A detailed discussion is presented of homogeneous cosmological models which (i) have two equivalent "tangential" directions and one inequivalent "longitudinal" direction at each point in spacetime; (ii) have zero rotation; (iii) contain a perfect fluid obeying an equation of state p = p(p); and (iv) contain a magnetic field frozen into the matter and pointing in the longitudinal direction. By means of these cosmological models it is shown that, if the big-bang general-relativistic theory of the universe is correct, and if the galactic magnetic fields which are observed today were primordial in origin, then the universe was probably very anisotropic in its early stages These cosmological models are also used to evaluate the implications of astronomical observations for the isotropy of the universe. It is shown that the current 3 per cent limit on the anisotropy of the cosmic microwave radiation places limits on the large-scale isotropy of the universe, which are many orders of magnitude stronger than limits inferred from the observed isotropy of extragalactic redshifts Finally, an analysis is presented of primordial element formation in anisotropic cosmological models.
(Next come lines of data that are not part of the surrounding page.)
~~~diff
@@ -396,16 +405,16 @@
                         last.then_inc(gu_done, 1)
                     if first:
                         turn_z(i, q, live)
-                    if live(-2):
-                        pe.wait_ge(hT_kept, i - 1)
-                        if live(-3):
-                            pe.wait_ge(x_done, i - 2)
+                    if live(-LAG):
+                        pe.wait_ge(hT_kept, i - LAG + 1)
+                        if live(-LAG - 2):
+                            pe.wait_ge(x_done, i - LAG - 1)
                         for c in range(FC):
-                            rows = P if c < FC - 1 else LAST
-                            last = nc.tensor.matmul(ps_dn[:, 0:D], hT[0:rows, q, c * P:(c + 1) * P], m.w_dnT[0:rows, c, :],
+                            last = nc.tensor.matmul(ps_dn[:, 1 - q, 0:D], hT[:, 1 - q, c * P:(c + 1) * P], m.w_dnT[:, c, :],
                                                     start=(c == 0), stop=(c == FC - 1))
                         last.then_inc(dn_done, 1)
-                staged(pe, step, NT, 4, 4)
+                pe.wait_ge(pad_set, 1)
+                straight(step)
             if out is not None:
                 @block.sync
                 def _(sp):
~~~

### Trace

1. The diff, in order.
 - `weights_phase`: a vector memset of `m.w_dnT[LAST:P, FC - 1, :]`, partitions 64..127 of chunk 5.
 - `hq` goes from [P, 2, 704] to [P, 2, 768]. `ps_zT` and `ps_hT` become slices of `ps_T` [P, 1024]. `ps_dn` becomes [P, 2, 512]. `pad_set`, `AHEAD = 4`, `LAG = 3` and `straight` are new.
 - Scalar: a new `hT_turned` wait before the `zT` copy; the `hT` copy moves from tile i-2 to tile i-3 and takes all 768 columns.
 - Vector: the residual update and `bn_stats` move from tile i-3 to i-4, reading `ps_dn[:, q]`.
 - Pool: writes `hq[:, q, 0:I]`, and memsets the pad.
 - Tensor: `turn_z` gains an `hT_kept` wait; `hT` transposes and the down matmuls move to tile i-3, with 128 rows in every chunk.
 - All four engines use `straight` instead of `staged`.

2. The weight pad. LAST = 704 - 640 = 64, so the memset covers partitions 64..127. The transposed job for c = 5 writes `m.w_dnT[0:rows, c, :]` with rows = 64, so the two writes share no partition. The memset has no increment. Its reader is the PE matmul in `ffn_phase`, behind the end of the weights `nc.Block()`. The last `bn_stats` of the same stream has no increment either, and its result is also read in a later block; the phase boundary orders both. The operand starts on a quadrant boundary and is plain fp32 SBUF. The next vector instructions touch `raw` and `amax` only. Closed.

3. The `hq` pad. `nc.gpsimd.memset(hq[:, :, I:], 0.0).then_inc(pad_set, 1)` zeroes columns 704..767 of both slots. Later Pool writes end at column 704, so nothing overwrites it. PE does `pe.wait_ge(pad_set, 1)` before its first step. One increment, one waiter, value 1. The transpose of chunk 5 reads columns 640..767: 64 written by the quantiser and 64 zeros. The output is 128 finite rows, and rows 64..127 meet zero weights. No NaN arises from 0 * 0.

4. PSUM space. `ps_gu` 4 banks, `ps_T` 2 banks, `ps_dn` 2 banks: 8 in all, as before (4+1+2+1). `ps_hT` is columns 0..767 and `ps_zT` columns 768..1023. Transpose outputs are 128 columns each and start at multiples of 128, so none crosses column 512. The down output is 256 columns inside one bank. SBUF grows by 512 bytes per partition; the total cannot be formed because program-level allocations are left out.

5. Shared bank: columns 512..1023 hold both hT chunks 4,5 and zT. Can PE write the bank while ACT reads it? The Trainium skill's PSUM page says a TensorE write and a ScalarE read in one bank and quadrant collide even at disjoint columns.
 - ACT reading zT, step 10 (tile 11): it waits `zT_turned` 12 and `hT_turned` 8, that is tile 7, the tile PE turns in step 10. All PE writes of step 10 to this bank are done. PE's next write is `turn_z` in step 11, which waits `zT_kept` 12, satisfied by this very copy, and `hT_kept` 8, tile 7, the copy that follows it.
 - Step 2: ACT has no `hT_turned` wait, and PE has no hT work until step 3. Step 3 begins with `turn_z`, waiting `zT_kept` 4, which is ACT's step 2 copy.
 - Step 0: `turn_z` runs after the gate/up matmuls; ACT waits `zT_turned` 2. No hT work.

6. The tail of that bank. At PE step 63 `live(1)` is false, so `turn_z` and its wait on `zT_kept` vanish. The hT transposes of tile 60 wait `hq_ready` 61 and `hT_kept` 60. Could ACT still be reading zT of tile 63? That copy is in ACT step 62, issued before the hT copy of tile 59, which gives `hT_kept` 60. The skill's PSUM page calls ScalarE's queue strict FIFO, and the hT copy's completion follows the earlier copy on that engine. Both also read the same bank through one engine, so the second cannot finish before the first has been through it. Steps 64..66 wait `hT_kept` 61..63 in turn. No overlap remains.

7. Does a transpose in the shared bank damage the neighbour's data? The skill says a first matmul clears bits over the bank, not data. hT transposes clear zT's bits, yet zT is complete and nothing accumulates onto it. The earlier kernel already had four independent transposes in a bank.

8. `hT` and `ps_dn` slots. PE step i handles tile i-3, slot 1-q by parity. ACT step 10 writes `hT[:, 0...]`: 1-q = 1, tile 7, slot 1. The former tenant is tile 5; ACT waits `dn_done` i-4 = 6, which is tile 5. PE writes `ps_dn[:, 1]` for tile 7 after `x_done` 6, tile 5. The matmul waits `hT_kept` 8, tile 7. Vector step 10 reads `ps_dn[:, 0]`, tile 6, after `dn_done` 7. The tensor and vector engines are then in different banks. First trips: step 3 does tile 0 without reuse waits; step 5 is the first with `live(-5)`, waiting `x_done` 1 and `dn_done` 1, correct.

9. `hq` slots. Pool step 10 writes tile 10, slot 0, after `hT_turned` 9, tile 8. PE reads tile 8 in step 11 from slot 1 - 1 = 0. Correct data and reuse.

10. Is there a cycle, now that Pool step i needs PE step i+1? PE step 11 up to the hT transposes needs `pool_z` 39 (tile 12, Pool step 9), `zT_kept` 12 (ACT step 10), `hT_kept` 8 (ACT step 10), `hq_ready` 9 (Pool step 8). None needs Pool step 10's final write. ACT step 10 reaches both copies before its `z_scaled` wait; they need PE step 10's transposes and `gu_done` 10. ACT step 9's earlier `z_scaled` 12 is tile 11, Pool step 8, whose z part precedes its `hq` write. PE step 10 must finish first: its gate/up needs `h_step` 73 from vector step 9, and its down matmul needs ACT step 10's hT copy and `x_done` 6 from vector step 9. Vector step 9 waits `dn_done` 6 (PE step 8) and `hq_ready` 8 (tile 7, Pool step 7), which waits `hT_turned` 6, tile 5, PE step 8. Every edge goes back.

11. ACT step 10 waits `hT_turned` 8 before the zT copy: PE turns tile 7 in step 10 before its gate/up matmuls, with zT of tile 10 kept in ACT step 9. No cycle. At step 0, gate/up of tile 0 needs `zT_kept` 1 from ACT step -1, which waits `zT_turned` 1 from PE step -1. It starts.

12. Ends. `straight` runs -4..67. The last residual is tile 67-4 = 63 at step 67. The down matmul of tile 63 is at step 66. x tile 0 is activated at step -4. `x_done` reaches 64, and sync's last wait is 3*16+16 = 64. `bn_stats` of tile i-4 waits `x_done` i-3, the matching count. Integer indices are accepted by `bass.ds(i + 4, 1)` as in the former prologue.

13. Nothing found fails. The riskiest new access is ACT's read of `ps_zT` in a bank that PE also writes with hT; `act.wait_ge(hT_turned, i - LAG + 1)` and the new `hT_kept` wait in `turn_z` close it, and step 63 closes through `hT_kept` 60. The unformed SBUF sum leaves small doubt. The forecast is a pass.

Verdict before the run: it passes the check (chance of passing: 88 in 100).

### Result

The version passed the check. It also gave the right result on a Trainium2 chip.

One of the chief conclusions is this: if there has been a negligible amount of intergalactic H ii ever since the primordial photons were sufficiently energetic to ionize hydrogen, and if the universe is Euclidean but anisotropic in its large-scale geometry, then the current limit of 3 per cent on the microwave anisotropy requires >8 per cent primordial He4 by mass and (unless He4 is >27 per cent) >20 per cent primordial D and >0.5 per cent He3. More stringent limits on microwave anisotropy will push the limit on primordial He4 somewhat higher.